MALE: Good. Then I say we go on. What's next?

DR. BROWN: Are you serious?

ROSE: We don't have the authority or the funding to change the current program, Dr. Brown. I'm sorry.

DR. ABBOTT: That's alright, we appreciate you taking this...

DR. BROWN: ...well then don't change it. In response to the epidemic, offer a privately funded assembly given by the two doctors of this community. We'll teach them a few basic preventative measures and answer any questions they might have.

DR. ABBOTT: We?

ROSE: An assembly. I like it.

DR. ABBOTT: We?

ROSE: The Super would have to approve, and the Principal. And I'm sure they'd get you to separate the boys and the girls.

DR. BROWN: That's fine. I'll take the girls, and your hubby here can take the boys.

DR. ABBOTT: Excuse me, do I have any say in this?

ROSE: And we'll issue a memo saying that any parents who don't want their children attending can keep them out of school.

DR. ABBOTT: Don't humor me, Rose!

[She bangs the gavel.]

ROSE: Next docket.

[The doctors begin to leave.]

DR. BROWN: Cool wife. She ever let you play with the gavel?

[Cut to a County High hallway. Amy, Kayla, and Page are walking down the hall. Amy looks preoccupied. Ephram is approaching from the other end.]

KAYLA: Did you see how Brett totally annihilated Beth Crowner yesterday? She tried to give him a pine cone?

[They pass each other. Amy stares at Ephram, hoping to get a response, but he completely ignores her. She stares back at him.]

[Cut to Everwood Elementary. Delia approaches Magilla, who is playing thumb war with another boy.]

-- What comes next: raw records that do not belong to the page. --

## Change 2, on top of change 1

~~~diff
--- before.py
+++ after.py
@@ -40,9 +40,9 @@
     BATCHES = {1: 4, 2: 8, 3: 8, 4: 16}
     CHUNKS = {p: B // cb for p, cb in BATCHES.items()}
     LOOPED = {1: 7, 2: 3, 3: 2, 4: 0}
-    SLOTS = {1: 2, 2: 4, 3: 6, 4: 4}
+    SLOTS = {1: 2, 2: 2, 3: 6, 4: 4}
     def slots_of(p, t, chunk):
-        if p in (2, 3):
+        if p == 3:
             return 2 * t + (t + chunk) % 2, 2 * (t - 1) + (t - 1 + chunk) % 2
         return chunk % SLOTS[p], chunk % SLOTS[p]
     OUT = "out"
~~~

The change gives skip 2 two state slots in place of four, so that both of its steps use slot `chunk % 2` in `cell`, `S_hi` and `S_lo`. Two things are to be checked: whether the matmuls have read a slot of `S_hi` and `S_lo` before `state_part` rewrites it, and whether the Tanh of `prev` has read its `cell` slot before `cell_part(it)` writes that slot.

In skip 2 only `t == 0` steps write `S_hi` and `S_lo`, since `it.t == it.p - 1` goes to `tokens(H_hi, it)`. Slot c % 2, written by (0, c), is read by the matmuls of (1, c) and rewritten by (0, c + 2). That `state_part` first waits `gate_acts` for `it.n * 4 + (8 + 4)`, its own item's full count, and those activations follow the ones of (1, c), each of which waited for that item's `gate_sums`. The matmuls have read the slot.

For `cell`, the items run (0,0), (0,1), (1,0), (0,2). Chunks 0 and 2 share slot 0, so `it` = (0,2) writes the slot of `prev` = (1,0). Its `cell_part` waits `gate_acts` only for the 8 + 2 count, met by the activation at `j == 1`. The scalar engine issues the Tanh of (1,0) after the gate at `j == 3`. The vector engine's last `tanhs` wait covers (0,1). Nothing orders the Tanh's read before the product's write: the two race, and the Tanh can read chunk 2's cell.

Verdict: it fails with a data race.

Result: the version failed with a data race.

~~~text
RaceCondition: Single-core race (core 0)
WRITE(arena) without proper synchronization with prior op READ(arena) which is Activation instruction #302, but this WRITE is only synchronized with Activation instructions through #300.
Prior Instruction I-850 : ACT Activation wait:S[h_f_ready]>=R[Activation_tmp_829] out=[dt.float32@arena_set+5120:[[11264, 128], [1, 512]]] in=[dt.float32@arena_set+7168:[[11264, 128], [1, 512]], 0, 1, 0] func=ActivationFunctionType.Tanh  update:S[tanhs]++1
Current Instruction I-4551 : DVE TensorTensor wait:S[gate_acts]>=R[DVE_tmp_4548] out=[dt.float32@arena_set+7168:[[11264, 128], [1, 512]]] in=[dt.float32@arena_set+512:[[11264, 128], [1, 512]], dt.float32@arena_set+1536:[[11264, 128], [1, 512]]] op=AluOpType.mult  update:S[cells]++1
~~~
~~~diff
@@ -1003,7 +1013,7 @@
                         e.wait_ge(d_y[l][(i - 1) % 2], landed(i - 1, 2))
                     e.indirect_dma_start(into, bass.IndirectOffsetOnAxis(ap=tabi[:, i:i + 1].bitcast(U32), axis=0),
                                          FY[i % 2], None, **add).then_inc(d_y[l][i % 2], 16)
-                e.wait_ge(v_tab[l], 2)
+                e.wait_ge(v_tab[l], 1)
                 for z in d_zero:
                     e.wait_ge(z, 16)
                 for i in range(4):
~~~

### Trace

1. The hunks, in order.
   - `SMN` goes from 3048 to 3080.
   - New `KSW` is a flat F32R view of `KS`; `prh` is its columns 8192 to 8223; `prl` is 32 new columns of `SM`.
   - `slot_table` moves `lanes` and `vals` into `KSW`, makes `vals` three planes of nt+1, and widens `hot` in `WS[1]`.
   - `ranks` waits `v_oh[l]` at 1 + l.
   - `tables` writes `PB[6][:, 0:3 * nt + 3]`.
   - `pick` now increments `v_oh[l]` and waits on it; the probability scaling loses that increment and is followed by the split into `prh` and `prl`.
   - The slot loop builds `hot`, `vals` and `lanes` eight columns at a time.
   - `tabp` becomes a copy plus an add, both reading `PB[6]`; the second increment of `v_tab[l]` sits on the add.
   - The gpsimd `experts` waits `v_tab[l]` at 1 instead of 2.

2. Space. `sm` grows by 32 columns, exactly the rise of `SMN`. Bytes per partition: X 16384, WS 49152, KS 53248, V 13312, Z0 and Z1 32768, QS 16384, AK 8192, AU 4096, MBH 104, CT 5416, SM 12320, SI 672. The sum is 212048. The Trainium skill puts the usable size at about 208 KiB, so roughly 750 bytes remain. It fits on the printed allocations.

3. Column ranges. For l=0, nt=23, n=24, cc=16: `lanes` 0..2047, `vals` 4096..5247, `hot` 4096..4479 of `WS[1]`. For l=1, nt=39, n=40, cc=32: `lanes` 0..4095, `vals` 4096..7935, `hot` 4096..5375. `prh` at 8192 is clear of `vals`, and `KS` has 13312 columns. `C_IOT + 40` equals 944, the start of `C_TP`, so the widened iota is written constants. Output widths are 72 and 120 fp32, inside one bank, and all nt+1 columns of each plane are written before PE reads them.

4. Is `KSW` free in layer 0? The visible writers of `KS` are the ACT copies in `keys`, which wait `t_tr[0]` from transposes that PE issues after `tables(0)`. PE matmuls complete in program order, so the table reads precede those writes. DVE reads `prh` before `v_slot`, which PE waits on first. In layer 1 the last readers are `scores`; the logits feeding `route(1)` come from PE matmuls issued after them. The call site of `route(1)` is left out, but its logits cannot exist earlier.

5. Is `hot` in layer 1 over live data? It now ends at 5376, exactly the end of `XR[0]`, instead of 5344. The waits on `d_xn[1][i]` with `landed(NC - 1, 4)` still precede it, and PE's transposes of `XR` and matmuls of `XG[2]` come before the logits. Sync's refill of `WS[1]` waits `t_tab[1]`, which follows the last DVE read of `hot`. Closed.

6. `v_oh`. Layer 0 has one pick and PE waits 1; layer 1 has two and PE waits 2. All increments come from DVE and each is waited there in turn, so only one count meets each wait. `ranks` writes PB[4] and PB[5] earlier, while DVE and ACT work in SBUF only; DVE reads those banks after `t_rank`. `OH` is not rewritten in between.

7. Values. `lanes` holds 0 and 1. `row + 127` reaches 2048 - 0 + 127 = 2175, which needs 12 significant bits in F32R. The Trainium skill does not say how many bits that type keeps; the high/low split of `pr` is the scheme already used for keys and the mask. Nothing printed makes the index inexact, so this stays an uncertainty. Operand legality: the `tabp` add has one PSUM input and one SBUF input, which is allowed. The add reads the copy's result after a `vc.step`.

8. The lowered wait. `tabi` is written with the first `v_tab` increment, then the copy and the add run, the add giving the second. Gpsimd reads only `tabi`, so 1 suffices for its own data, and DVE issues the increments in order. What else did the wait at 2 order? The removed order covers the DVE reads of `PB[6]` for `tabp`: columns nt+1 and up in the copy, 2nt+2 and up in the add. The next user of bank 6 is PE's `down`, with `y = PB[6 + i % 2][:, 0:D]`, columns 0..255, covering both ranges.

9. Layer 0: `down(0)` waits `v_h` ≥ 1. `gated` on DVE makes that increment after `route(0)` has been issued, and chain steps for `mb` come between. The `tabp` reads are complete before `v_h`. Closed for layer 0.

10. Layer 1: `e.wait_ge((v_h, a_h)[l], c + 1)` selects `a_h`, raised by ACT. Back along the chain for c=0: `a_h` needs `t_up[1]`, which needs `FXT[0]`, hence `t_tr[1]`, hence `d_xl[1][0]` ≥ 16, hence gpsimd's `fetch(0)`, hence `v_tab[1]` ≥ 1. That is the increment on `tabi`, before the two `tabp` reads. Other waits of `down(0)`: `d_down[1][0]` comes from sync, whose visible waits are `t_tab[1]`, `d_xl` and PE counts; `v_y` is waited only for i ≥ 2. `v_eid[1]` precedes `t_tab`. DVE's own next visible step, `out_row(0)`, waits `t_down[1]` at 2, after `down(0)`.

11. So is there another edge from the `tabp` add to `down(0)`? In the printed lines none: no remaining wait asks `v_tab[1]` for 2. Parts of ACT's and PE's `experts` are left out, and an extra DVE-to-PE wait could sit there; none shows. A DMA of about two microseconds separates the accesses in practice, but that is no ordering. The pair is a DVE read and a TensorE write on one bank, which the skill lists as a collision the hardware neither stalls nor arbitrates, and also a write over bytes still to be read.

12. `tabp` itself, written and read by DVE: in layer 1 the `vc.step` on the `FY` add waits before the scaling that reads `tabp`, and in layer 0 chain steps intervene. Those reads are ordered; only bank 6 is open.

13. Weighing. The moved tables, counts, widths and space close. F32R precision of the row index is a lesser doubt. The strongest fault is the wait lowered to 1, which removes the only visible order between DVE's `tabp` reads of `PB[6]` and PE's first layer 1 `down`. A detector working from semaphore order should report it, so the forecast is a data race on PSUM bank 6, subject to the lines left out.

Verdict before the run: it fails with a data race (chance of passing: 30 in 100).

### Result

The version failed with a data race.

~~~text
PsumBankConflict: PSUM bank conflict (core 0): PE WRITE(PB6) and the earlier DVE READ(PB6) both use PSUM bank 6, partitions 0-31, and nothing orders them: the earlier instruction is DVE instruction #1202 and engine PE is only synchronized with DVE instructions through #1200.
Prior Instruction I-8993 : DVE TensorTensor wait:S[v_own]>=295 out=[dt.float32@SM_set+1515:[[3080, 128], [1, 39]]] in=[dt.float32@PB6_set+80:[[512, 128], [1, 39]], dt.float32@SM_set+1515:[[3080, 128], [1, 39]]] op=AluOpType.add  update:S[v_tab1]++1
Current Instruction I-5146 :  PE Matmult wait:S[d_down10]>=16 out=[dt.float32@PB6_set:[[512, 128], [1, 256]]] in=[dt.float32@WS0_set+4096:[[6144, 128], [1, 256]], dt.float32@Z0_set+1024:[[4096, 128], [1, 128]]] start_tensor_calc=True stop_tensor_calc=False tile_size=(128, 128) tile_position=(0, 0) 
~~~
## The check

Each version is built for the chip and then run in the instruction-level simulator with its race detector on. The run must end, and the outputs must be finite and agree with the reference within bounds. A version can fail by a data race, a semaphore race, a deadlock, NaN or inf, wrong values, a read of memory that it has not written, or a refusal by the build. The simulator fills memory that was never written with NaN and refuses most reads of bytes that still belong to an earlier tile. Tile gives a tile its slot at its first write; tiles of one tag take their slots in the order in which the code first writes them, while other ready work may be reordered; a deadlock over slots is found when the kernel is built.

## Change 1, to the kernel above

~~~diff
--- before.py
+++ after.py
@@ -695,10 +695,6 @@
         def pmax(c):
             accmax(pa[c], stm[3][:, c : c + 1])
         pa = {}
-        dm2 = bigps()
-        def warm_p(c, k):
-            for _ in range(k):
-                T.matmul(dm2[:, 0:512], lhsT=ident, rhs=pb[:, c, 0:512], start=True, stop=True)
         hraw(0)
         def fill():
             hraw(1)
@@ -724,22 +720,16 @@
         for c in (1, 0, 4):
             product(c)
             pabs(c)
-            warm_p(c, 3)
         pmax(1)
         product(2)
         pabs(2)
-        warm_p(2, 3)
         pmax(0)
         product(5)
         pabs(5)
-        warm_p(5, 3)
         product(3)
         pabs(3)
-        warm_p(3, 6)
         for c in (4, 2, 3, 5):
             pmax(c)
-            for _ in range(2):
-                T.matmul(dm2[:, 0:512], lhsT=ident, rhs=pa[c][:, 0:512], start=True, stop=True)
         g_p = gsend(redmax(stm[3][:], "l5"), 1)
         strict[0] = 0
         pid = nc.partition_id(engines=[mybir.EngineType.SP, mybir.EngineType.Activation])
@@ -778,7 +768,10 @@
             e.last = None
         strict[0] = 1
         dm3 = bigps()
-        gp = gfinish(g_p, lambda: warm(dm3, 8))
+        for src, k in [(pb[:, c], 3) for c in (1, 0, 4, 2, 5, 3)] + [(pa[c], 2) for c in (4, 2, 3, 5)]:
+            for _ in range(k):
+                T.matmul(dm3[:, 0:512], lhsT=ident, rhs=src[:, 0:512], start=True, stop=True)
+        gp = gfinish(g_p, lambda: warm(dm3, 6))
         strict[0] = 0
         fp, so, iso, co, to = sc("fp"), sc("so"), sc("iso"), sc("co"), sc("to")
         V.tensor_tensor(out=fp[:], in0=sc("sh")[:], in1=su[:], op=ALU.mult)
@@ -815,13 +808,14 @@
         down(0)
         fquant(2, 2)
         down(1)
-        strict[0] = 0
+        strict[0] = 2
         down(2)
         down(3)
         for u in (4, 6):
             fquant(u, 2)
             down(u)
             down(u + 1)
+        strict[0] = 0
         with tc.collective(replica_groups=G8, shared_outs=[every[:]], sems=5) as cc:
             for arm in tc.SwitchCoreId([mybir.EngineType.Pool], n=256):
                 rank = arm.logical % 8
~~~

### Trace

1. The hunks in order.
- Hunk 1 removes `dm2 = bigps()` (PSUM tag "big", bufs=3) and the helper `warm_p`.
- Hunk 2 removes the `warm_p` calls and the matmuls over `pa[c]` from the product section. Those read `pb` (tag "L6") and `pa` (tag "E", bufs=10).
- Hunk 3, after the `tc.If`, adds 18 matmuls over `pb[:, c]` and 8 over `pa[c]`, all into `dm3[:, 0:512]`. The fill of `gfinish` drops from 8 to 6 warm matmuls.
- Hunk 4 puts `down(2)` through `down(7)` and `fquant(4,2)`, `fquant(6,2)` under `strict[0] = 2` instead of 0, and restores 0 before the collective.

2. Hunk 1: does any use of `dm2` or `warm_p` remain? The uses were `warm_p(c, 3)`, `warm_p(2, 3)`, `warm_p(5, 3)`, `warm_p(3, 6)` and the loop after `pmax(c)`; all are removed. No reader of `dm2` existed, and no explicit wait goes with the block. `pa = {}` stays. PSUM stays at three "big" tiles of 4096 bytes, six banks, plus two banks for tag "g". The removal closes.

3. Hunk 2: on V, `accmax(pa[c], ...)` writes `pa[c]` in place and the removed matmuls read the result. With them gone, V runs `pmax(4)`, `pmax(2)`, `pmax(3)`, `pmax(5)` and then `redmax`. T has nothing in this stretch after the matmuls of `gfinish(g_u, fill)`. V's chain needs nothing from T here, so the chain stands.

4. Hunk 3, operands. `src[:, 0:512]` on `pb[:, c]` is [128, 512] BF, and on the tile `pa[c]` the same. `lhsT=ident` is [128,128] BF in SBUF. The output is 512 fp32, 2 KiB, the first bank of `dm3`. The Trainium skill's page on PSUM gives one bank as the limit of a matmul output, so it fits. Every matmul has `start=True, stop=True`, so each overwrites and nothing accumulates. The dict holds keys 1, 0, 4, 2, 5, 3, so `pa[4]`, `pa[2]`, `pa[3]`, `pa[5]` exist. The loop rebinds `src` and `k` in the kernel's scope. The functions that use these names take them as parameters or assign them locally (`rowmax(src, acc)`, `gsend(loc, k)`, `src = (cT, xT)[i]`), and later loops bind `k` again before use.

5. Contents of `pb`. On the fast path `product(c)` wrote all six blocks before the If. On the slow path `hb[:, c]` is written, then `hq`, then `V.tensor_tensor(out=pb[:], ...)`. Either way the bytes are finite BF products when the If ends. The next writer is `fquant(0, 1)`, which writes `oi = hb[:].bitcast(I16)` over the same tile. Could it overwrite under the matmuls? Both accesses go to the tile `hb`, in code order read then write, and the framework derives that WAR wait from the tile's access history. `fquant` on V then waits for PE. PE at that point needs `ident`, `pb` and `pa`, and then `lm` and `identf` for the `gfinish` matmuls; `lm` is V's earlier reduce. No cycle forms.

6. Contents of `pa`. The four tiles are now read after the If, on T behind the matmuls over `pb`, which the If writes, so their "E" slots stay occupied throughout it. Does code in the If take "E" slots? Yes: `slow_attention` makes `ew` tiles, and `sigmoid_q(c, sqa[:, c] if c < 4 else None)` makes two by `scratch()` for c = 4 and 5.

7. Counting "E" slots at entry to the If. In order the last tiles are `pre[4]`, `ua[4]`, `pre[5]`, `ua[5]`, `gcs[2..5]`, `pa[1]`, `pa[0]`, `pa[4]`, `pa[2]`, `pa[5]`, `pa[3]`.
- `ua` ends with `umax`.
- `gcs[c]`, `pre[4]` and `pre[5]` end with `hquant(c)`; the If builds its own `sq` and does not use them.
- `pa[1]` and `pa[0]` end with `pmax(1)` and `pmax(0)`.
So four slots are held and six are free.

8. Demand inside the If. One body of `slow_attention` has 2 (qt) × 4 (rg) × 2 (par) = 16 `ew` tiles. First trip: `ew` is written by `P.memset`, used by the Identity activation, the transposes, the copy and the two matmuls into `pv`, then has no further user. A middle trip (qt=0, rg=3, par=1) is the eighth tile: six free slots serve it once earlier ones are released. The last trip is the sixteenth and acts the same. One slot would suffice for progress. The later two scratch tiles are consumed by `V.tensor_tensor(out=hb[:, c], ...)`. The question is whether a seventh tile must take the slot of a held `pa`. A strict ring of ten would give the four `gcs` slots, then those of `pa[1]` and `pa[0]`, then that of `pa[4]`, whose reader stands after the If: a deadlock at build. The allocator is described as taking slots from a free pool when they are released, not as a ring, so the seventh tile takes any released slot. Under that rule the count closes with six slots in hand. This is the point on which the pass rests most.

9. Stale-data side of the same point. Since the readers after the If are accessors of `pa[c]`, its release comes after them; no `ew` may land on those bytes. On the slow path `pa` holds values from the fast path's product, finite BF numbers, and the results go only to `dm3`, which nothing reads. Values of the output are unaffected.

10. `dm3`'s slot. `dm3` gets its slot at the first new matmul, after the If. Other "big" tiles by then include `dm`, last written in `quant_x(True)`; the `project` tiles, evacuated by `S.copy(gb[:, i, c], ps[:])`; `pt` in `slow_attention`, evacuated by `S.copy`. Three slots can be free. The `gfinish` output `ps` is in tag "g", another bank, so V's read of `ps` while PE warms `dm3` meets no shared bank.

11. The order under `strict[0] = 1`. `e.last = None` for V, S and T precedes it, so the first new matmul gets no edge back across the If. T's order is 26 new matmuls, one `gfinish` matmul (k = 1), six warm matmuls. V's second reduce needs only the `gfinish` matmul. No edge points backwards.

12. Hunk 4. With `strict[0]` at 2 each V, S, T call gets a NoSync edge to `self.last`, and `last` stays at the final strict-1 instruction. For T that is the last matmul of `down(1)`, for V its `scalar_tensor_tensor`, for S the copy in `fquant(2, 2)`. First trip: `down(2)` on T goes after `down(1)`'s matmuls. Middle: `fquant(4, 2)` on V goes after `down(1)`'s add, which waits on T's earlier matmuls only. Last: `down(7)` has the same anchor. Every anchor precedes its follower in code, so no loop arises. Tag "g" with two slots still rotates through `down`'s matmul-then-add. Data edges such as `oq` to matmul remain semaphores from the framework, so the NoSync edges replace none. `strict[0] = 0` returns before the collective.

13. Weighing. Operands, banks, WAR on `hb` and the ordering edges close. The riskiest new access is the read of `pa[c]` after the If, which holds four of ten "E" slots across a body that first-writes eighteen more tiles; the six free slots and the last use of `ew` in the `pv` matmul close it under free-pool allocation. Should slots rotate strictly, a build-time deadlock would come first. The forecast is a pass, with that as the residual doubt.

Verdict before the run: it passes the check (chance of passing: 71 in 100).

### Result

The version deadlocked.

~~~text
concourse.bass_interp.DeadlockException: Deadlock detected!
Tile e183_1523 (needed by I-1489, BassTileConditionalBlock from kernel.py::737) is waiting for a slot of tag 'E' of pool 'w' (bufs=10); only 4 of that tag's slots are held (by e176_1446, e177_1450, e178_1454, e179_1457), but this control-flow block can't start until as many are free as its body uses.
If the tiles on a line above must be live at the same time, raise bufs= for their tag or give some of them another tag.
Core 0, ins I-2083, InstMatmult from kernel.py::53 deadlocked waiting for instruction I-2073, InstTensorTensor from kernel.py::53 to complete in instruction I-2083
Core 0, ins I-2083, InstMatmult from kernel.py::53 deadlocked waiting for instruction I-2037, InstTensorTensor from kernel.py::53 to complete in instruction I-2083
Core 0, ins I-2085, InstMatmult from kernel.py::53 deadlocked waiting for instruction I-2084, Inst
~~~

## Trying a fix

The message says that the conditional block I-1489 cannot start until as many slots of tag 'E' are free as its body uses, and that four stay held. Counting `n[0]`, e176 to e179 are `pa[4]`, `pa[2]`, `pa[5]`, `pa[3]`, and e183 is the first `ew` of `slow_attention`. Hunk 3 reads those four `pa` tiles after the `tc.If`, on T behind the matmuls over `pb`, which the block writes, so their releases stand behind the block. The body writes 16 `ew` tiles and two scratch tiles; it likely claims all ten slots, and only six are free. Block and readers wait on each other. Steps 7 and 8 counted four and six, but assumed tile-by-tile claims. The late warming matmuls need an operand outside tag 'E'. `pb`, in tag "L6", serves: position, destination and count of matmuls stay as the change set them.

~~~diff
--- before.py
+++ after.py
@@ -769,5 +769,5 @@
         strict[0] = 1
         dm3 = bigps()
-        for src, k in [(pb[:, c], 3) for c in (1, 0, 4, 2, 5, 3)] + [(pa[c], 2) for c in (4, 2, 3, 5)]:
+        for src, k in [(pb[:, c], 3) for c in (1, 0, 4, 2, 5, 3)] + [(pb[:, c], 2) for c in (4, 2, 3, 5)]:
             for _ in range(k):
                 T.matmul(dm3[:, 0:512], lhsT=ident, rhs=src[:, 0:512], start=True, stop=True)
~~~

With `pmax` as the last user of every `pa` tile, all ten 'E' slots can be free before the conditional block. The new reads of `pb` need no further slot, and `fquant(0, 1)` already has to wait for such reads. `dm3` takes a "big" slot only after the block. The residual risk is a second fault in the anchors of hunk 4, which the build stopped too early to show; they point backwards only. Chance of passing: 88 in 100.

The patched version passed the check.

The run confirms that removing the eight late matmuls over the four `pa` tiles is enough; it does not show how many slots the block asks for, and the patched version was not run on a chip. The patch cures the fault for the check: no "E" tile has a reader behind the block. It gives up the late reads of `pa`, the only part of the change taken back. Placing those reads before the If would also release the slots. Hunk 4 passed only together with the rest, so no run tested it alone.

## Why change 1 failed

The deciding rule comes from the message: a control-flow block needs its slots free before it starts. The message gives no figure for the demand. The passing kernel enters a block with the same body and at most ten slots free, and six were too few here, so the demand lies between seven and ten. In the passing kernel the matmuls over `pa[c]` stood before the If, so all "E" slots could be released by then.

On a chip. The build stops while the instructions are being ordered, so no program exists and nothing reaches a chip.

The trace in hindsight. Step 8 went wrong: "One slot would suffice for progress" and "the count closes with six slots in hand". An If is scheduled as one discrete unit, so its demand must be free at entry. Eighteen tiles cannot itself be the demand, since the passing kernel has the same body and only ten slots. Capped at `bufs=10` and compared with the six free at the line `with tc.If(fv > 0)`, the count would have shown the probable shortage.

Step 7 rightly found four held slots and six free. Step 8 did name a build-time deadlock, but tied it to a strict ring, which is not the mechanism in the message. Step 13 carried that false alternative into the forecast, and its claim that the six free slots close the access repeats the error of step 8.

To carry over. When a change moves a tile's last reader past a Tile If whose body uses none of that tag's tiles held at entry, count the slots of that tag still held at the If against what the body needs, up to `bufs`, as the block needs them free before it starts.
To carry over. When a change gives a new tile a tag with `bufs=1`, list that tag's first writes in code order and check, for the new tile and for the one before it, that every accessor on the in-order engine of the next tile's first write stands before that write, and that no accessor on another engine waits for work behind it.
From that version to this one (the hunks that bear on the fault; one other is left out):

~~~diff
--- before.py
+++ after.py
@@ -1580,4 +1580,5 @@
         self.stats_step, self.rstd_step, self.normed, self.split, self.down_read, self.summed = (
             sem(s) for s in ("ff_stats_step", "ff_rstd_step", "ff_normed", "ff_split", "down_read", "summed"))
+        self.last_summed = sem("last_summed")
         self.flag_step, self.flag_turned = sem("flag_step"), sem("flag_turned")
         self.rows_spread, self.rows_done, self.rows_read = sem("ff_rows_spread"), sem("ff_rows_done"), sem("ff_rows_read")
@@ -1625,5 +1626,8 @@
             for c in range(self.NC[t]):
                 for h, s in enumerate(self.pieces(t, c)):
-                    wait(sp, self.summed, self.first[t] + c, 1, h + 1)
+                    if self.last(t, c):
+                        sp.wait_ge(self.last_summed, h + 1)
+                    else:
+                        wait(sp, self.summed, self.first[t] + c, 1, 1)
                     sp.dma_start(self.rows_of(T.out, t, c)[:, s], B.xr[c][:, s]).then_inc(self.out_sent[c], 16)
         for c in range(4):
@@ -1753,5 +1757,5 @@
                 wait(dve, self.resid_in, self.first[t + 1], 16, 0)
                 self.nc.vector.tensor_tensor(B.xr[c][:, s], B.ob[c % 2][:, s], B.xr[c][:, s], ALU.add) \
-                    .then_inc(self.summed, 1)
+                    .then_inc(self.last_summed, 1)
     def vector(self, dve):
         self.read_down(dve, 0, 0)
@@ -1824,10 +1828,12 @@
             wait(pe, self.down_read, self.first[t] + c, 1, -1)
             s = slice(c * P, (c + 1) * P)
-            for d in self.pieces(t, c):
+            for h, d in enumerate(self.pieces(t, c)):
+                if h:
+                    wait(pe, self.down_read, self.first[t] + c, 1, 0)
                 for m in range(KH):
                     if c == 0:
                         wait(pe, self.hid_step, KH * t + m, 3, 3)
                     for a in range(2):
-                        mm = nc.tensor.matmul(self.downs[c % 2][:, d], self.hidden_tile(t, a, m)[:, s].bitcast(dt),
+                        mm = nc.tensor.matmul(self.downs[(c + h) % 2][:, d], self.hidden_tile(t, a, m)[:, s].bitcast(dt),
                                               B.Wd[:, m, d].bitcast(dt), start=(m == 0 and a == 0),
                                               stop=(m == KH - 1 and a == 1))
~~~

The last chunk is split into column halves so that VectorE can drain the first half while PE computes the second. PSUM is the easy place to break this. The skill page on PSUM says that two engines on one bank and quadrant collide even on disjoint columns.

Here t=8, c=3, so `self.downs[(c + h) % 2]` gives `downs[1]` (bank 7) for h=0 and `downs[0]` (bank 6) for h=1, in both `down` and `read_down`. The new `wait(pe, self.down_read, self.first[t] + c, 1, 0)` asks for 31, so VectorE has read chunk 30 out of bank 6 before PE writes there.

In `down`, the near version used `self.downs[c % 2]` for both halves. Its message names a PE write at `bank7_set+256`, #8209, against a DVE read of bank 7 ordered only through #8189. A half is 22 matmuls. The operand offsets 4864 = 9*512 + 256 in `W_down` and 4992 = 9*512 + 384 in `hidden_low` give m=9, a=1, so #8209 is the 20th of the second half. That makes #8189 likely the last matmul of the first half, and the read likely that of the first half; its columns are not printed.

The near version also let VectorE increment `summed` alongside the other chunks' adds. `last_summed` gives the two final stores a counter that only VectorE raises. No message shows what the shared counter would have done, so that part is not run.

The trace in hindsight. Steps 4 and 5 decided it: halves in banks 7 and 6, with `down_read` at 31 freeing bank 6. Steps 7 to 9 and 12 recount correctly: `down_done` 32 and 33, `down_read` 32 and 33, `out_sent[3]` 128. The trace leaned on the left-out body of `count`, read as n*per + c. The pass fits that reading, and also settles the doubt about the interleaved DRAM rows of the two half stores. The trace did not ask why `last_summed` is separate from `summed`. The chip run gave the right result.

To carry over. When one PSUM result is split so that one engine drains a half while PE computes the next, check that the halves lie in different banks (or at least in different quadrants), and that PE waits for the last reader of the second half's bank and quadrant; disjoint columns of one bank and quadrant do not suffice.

MAGILLA: OK. [joins in with Bud] One, two, three, four, I declare a thumb war!

DELIA: Hi, Magilla.

BUD: [to Magilla] Stop. You're not allowed to move your wrist.

MAGILLA: Shut up, I'm not!

DELIA: Can I play next?

MAGILLA: No way!

DELIA: Why not?

MAGILLA: I'm not playing with some stupid girl. It's the thumb war championship game!

DELIA: So?

MAGILLA: So you probably suck your thumb.

DELIA: I do not!

MAGILLA: Get lost, Penguin.

DELIA: I thought you liked penguins.

MAGILLA: I never said that! Take a hike.

BUD: Yeah, take a hike!

[Delia looks sad and goes to sit by herself.]